BRIEF:
Transcribe the stretch of entries below from the line with "chip: not run." through the line with "Step 2 guessed", exactly and with both ends included; leave out all other lines.

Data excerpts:
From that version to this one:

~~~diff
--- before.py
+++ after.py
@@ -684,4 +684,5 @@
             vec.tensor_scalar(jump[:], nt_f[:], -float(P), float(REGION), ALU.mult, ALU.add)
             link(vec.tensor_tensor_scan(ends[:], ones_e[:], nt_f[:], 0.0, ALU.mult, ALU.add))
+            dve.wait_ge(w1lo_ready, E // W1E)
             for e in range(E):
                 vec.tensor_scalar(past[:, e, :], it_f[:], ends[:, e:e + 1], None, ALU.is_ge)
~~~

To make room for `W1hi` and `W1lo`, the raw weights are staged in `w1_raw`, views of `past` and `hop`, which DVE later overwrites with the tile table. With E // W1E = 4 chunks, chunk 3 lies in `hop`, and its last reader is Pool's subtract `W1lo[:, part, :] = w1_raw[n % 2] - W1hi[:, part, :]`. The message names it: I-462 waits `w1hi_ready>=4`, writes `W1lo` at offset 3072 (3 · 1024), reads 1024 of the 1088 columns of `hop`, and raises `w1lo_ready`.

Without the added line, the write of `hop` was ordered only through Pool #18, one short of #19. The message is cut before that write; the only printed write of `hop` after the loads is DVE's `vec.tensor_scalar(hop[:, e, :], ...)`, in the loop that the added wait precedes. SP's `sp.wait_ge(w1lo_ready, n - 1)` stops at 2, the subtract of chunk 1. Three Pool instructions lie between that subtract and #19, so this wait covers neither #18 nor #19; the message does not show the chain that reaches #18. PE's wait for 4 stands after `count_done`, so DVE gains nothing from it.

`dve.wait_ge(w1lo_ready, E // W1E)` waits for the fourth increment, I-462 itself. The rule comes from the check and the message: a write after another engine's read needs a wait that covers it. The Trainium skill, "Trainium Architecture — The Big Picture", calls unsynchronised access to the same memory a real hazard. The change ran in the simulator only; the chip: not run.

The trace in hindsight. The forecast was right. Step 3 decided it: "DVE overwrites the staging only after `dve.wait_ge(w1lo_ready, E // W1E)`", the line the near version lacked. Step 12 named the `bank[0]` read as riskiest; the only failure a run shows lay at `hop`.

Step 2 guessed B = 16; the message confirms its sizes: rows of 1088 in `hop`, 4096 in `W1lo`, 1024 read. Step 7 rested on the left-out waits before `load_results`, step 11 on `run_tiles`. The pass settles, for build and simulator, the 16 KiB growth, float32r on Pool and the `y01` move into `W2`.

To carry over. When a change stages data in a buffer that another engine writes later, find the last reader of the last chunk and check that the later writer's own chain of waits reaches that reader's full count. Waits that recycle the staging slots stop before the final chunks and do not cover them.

WRITTEN SOLUTION:
`dve.wait_ge(w1lo_ready, E // W1E)` waits for the fourth increment, I-462 itself. The rule comes from the check and the message: a write after another engine's read needs a wait that covers it. The Trainium skill, "Trainium Architecture — The Big Picture", calls unsynchronised access to the same memory a real hazard. The change ran in the simulator only; the chip: not run.

The trace in hindsight. The forecast was right. Step 3 decided it: "DVE overwrites the staging only after `dve.wait_ge(w1lo_ready, E // W1E)`", the line the near version lacked. Step 12 named the `bank[0]` read as riskiest; the only failure a run shows lay at `hop`.

Step 2 guessed B = 16; the message confirms its sizes: rows of 1088 in `hop`, 4096 in `W1lo`, 1024 read. Step 7 rested on the left-out waits before `load_results`, step 11 on `run_tiles`. The pass settles, for build and simulator, the 16 KiB growth, float32r on Pool and the `y01` move into `W2`.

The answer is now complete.